El simbolismo, sin embargo, ya existía en la poesía francesa, y más exactamente en la poesía de Charles Baudelaire, que había encontrado en la obra de Edgard Allan Poe algunos de los principios fundamentales de su estética, expresados en el soneto Correspondances. Y si bien entre los pioneros del movimiento están Lautréamont, Verlaine, Rimbaud, Jules Laforgue y Mallarmé, no fue hasta 1886 cuando apareció en forma de manifiesto(3). Su autor, el poeta de origen griego Jean Moréas (1856-1910), define la poesía simbolista como «enemiga de la enseñanza, de la declamación, de la falsa sensibilidad, de la descripción objetiva», pues su intención era intentar «vestir la Idea de una forma sensible» y asumir la creación como una «sustancia infinita» y enigmática. Su equivalente pictórico se materializó en las obras de Odilon Redon y Gustave Moreau, quienes mostraron en sus lienzos el mismo refinamiento espiritual que había en los poemas, relatos y novelas de los escritores parnasianos, simbolistas y decadentistas de finales del diecinueve.

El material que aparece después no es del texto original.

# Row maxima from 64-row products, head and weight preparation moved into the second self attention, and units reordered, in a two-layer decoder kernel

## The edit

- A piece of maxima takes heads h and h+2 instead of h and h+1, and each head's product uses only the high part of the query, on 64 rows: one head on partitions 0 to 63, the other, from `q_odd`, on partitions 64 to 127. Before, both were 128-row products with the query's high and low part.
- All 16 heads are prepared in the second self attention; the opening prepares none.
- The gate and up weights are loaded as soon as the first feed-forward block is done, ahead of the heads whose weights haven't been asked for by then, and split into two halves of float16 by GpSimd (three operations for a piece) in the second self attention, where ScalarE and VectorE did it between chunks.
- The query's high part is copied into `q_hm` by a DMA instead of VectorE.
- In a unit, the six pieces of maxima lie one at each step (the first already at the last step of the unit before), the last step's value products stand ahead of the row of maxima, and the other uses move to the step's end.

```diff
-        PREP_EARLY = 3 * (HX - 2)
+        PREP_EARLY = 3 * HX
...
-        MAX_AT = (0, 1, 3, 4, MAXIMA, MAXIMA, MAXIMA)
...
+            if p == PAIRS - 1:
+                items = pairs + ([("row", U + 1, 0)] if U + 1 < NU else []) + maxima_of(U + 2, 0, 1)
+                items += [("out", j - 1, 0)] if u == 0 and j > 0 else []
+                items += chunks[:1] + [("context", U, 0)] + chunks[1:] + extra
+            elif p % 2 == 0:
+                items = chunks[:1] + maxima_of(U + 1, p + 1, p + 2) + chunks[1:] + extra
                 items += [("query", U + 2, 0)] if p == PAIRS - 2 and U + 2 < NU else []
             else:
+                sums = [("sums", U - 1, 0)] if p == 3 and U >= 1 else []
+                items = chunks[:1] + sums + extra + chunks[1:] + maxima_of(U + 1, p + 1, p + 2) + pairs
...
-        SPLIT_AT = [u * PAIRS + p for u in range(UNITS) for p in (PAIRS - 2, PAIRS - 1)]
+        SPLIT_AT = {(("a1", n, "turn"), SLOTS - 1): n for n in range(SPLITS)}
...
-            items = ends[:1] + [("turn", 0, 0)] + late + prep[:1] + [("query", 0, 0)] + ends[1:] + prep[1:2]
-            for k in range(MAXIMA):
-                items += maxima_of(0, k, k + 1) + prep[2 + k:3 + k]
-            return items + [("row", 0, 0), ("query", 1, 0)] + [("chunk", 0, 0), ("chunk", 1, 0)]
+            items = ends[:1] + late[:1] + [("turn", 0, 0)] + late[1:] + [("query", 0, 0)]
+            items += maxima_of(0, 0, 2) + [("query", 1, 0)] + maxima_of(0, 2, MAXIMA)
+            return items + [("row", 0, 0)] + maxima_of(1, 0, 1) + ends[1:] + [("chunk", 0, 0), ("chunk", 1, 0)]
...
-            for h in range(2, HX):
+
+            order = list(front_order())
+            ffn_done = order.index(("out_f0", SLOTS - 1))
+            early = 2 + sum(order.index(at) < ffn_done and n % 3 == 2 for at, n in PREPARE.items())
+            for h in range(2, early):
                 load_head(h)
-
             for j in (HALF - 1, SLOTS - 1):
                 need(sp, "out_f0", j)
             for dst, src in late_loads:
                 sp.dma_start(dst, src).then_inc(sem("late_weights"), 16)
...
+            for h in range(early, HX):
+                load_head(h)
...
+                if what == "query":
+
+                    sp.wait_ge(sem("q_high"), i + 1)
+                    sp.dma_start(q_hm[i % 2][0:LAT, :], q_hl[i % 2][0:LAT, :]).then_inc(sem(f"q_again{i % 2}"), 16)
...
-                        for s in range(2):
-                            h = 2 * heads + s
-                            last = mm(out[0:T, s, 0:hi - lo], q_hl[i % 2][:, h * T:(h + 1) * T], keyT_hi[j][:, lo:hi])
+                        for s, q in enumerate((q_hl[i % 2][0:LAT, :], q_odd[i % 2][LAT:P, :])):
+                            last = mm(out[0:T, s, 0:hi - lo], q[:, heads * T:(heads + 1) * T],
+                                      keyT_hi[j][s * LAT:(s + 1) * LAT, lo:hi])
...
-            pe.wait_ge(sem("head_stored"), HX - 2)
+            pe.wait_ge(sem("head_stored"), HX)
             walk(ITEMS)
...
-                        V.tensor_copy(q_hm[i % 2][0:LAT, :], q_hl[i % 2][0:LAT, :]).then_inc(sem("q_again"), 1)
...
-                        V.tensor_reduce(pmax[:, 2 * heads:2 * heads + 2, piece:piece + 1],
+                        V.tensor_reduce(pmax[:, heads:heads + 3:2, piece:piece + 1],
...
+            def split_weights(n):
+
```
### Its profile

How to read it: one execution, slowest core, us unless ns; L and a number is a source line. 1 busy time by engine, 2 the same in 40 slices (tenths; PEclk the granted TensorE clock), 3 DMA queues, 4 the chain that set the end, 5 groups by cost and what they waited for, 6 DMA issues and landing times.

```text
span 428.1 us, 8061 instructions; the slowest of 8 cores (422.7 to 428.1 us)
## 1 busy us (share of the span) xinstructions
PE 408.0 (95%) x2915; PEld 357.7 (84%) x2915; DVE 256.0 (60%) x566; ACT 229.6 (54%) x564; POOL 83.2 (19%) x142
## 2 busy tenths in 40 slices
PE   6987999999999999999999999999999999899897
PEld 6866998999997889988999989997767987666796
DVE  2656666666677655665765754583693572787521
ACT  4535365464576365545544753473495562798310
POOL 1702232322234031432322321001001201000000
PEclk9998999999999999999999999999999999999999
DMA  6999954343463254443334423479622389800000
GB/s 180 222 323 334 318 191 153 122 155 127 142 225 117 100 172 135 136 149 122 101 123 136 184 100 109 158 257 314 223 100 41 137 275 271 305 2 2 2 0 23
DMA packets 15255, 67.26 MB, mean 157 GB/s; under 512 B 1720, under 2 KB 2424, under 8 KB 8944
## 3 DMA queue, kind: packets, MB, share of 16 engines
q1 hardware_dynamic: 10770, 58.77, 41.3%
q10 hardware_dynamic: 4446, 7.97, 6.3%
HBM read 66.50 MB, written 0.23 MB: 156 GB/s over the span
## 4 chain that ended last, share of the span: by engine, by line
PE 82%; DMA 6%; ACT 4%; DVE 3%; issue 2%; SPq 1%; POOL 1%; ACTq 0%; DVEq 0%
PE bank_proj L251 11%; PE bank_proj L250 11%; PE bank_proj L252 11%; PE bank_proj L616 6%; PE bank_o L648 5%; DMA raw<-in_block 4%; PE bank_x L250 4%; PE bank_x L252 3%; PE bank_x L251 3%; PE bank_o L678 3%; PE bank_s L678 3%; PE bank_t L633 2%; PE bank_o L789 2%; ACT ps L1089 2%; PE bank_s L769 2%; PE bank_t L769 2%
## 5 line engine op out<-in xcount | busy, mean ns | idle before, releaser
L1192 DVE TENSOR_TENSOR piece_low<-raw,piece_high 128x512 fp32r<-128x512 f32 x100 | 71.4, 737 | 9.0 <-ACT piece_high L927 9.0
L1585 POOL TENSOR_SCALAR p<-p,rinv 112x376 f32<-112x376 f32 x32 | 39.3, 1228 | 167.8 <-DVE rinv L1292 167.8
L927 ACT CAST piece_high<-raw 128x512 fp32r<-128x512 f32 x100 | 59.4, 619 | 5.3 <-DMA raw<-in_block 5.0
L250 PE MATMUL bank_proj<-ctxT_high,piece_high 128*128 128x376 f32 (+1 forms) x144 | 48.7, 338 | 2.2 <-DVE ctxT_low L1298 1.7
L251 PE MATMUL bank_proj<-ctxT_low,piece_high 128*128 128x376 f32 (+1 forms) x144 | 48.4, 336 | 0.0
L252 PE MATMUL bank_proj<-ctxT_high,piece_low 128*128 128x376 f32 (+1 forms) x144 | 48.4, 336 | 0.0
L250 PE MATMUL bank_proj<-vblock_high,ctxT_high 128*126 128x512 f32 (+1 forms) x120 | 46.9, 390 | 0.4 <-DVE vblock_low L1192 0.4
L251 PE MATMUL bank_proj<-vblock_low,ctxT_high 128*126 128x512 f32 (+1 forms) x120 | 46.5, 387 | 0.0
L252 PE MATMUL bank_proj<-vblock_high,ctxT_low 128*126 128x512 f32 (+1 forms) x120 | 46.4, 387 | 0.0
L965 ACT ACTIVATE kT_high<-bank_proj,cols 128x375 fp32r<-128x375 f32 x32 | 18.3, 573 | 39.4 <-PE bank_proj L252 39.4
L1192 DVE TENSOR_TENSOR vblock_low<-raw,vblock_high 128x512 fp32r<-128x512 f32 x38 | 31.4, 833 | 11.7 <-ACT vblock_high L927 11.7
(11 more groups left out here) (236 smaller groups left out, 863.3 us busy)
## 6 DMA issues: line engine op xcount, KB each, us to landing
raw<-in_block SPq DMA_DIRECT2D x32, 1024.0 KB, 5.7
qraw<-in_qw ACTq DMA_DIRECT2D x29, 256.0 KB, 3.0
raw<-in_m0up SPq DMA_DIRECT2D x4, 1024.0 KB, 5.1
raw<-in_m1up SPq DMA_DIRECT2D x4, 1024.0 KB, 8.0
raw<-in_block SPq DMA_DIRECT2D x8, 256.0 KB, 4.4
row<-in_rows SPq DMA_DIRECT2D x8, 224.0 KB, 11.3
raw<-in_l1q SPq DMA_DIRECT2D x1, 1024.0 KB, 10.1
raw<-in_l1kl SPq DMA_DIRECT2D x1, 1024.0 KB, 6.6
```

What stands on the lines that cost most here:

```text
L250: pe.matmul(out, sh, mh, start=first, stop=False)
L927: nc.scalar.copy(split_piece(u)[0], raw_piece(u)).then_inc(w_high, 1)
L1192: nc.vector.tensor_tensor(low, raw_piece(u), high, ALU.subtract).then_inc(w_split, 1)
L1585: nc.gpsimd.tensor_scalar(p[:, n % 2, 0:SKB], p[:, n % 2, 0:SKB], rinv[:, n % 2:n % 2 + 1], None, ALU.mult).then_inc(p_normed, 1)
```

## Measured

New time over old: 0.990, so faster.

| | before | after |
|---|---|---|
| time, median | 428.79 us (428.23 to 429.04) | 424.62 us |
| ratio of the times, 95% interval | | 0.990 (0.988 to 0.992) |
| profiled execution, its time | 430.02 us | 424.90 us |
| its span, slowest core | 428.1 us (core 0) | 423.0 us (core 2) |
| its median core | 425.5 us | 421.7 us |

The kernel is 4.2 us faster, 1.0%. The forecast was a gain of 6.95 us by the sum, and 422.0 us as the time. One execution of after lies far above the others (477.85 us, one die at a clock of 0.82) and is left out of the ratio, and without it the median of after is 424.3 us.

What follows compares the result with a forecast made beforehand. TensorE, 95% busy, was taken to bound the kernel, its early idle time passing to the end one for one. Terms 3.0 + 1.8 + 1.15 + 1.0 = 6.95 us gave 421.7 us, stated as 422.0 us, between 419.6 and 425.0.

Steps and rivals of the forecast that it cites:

Redon y Moreau señalaron en Rafael, Michelangelo, Durero y demás pintores renacentistas sus principales modelos, pero el espectro del simbolismo abarca también a William Blake, los prerrafaelistas, los Nabis, Gauguin, Klimt, Ensor y hasta Munch. La Aparición (1876), representa el clímax del simbolismo en la pintura francesa, y aunque a lo largo de la historia muchos artistas habían pintado la decapitación de San Juan Bautista (Botticelli, Lippi, Berruguete, Cranach, Caravaggio…), su autor, Gustave Moreau, no vaciló en hacer lo mismo; pero, lejos de ofrecer una versión similar a la de los evangelios, recreó un inquietante escenario de sensualidad y erotismo cuyo centro fue la tentadora Salomé.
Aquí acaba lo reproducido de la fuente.